On September 27, 2007, the Company entered into a License and Supply Agreement with Ascend Therapeutics, Inc. (“Ascend”), pursuant to which the Company granted Ascend an exclusive, 5 year license to market and sell the Company’s PROCHIEVE 4% product in the U.S. effective January 1, 2008. Ascend purchased product from Columbia at a transfer price equal to 35% of Ascend’s net selling price with minimum annual purchase obligations that increase over the life of the agreement.

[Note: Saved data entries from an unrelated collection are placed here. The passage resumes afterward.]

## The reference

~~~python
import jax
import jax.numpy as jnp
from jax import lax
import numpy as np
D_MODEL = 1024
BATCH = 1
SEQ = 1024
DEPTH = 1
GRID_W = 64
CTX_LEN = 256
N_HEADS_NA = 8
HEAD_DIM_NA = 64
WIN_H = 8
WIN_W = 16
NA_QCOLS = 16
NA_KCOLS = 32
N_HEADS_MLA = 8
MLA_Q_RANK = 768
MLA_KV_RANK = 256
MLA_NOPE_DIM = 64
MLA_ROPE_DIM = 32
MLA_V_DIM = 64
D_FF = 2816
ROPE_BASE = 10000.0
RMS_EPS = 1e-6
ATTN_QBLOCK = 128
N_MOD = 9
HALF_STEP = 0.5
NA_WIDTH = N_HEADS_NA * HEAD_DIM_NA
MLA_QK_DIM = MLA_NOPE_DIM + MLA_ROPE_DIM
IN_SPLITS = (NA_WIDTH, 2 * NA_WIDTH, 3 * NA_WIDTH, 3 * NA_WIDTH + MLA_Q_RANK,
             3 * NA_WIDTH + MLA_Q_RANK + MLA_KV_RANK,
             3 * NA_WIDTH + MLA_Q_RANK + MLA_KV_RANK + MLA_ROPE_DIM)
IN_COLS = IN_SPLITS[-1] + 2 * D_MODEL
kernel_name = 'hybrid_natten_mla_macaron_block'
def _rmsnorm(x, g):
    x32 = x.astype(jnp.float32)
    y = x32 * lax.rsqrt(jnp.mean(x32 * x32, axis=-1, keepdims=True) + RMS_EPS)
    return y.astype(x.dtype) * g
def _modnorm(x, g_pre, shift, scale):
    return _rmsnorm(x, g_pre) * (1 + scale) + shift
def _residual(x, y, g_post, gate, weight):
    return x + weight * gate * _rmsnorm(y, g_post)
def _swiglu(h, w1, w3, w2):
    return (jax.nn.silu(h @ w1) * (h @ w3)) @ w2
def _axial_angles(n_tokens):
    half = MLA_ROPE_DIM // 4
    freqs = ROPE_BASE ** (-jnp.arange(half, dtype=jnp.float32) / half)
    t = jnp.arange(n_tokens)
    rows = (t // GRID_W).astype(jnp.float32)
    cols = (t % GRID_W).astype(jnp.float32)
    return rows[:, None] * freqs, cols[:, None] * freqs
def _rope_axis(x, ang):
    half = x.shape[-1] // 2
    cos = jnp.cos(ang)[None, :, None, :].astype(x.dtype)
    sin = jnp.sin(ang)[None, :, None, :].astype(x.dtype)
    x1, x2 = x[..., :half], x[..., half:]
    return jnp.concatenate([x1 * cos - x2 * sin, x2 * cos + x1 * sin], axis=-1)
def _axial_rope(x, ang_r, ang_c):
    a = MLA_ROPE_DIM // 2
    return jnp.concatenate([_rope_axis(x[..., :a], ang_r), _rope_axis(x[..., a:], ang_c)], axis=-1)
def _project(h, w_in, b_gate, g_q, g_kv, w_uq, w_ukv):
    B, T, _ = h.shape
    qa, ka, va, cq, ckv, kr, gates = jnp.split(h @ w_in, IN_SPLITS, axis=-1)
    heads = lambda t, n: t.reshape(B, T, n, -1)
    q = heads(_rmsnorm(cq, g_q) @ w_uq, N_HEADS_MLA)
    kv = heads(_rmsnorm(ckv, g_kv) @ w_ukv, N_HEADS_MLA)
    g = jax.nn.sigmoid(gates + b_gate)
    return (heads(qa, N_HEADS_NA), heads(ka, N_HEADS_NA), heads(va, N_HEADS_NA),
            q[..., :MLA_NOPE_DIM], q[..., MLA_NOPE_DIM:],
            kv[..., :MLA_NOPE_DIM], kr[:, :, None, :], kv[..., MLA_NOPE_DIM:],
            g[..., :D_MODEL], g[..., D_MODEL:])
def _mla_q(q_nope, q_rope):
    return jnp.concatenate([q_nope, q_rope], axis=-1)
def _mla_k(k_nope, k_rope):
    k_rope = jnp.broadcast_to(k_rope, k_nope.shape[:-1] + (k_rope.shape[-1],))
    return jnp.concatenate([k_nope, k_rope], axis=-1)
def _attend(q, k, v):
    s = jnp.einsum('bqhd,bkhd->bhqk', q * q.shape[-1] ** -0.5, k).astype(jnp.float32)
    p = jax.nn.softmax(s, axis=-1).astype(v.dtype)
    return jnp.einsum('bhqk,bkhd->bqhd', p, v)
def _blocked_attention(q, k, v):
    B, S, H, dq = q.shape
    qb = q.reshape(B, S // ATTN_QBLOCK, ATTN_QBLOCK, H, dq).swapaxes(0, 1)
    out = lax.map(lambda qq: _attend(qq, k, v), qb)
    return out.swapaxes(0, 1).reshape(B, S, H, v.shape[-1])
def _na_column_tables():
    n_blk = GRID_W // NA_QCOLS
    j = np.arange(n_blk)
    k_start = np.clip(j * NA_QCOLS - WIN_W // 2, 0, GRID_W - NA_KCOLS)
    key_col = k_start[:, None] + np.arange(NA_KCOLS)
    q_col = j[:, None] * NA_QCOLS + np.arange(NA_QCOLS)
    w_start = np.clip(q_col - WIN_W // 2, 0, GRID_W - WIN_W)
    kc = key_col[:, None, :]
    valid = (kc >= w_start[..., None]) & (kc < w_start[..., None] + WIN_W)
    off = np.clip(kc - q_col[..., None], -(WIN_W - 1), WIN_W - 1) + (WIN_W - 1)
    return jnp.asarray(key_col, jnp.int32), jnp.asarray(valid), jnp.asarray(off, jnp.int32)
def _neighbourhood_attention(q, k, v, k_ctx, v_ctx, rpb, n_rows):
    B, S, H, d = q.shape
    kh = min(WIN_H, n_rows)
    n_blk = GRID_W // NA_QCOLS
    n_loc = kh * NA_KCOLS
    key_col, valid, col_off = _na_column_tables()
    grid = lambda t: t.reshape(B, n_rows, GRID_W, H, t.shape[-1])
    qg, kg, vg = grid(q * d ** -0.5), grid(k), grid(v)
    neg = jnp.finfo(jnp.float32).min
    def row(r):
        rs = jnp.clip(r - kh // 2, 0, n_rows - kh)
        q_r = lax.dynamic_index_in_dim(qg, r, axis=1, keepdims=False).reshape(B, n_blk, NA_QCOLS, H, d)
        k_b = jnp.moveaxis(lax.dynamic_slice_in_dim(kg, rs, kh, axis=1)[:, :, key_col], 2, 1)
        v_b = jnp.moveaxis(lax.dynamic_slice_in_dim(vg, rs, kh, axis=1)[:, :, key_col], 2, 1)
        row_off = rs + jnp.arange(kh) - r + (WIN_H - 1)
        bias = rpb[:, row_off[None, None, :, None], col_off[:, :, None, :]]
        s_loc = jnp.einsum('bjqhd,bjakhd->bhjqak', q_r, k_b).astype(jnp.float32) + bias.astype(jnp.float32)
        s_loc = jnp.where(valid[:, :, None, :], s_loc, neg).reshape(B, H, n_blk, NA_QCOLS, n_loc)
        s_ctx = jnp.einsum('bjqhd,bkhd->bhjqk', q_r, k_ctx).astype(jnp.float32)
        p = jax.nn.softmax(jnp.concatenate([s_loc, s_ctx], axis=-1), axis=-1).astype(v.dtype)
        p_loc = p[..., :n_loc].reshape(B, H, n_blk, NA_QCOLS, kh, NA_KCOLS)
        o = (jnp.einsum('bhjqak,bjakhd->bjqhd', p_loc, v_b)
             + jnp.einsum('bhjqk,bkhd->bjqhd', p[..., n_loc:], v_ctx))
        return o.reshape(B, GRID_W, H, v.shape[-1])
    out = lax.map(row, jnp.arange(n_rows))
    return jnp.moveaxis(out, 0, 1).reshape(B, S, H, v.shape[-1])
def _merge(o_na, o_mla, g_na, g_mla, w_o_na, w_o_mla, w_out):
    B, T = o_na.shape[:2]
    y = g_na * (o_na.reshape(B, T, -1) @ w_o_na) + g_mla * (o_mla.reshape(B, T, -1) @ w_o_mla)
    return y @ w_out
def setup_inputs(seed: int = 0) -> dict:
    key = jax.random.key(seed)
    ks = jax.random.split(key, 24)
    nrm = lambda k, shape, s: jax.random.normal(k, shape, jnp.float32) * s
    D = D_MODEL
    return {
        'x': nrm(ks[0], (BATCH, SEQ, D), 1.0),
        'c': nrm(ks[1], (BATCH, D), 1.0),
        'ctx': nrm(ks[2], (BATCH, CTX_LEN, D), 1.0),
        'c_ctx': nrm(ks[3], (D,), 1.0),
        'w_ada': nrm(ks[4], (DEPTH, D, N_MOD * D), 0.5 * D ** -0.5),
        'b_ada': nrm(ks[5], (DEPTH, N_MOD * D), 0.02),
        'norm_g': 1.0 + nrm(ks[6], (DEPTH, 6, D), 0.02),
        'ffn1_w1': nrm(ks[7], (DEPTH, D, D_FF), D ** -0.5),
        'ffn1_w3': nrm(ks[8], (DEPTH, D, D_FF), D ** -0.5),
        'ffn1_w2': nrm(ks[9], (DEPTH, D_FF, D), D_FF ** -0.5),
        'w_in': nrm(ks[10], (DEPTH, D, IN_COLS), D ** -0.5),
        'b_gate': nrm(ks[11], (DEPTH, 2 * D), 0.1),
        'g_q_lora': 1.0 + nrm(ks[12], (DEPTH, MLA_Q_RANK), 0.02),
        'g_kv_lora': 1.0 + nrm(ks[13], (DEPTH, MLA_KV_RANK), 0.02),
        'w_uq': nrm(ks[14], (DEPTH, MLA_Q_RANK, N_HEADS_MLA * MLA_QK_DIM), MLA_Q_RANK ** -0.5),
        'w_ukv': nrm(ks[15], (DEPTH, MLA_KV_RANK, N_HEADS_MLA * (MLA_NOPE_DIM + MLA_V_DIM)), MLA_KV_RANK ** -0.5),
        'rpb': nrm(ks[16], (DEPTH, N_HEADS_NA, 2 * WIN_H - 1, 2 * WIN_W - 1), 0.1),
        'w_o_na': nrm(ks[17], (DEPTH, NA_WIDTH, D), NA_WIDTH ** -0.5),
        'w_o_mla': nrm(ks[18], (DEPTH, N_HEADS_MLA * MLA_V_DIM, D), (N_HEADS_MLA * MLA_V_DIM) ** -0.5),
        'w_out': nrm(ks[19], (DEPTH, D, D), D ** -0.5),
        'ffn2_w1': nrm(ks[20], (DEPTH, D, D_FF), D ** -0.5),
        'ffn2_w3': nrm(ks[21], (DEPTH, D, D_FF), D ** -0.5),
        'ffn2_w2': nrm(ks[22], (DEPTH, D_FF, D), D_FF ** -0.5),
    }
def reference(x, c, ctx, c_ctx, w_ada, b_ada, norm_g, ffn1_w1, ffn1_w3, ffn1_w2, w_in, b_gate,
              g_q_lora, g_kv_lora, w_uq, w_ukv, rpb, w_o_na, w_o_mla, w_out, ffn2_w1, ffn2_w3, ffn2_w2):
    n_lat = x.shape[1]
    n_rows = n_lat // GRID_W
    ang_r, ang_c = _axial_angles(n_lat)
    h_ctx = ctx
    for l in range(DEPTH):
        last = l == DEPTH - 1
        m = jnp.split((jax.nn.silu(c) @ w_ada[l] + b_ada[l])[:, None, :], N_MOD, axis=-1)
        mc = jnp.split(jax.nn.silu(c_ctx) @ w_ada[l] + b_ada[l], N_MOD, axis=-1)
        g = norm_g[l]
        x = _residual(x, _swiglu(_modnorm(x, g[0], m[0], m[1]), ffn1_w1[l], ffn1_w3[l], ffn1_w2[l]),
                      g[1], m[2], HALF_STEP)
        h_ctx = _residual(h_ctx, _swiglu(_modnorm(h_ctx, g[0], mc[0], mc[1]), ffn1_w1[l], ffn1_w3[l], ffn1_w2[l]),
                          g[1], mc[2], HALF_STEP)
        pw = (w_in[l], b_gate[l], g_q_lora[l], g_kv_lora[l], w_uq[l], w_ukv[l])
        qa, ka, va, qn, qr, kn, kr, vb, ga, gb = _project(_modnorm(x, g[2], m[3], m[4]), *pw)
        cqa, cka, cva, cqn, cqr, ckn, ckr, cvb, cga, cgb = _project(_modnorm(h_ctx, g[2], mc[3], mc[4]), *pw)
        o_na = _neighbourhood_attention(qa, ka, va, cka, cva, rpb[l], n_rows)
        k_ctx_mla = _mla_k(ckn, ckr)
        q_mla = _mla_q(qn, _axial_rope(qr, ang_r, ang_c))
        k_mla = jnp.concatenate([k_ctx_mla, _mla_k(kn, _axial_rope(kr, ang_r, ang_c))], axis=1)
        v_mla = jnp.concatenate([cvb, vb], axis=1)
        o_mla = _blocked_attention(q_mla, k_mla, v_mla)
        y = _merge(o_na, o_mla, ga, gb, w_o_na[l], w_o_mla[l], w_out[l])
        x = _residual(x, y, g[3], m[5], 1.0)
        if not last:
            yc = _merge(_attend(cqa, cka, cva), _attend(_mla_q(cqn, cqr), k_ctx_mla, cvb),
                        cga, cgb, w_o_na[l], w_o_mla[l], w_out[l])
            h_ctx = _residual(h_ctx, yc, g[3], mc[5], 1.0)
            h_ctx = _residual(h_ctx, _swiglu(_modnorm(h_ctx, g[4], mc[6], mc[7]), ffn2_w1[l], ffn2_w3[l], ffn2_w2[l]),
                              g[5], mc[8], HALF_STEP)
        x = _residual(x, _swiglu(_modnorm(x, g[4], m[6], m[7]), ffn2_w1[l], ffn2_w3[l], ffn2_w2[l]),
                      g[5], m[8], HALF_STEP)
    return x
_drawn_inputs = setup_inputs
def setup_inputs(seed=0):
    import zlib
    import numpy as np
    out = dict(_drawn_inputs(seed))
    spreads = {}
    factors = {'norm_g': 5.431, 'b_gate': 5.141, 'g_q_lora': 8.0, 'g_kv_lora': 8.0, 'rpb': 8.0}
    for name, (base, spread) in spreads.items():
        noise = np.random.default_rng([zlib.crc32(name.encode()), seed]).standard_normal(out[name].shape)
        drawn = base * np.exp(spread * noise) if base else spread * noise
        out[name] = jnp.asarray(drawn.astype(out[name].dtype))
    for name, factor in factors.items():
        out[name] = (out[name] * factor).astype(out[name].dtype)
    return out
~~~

On January 21, 2010, Ascend notified the Company that it was terminating the license and supply agreement as of July 23, 2010, pursuant to the terms of the agreement.
On April 20, 2011, the Company entered into an asset purchase agreement (“Asset Purchase Agreement”) and a license agreement (“License Agreement”) with Actient Pharmaceuticals, LLC (“Actient”), Lake Forest, IL, relating to the sale of certain assets and the licensing of certain intellectual property related to STRIANT® (testosterone buccal system), ("STRIANT") in the United States.
Under the Asset Purchase Agreement, the Company sold to Actient certain assets primarily related to STRIANT in the United States, its territories, and possessions (“Territory”), including, but not limited to the STRIANT NDA and other regulatory approvals in the Territory; the STRIANT trademark, trade dress and other promotional materials used primarily to promote, market and sell STRIANT in the Territory; on-hand STRIANT inventories as of the closing; and other ancillary assets and rights.
In consideration of the assets and rights acquired under the Asset Purchase Agreement, Actient made a one-time payment at closing to Columbia of $3.1 million. Columbia recognized a gain in the second quarter of 2011 of $2.5 million on the sale of STRIANT, net of the transfer of inventory, fixed assets related to STRIANT, and the residual prepaid FDA fees.
Under the License Agreement, Columbia has granted to Actient an exclusive (even as to Columbia) irrevocable, perpetual and transferable license in the Territory to the intellectual property primarily related to STRIANT, including a license relating to Columbia's progressive hydration technology used in STRIANT, for use in the treatment of hypogonadism and other indications related to low testosterone levels in men.
In consideration of the rights granted under the License Agreement, Actient will pay Columbia a royalty on Actient's net sales of STRIANT in the Territory. No royalty is payable on net sales less than ten million dollars ($10,000,000) annually. A seven percent (7%) royalty is payable on sales between ten million dollars ($10,000,000) and twenty million dollars ($20,000,000) annually. A ten percent (10%) royalty is due on sales in excess of twenty million dollars ($20,000,000) annually. The royalty is reduced by fifty percent (50%) upon the expiration or other termination of the STRIANT patent and eliminated in the event of the launch of a generic to STRIANT after the expiration or other termination of the STRIANT patent. No royalty is due after ten years from closing.
See Note 2 for a description of the Company's agreements with Actavis.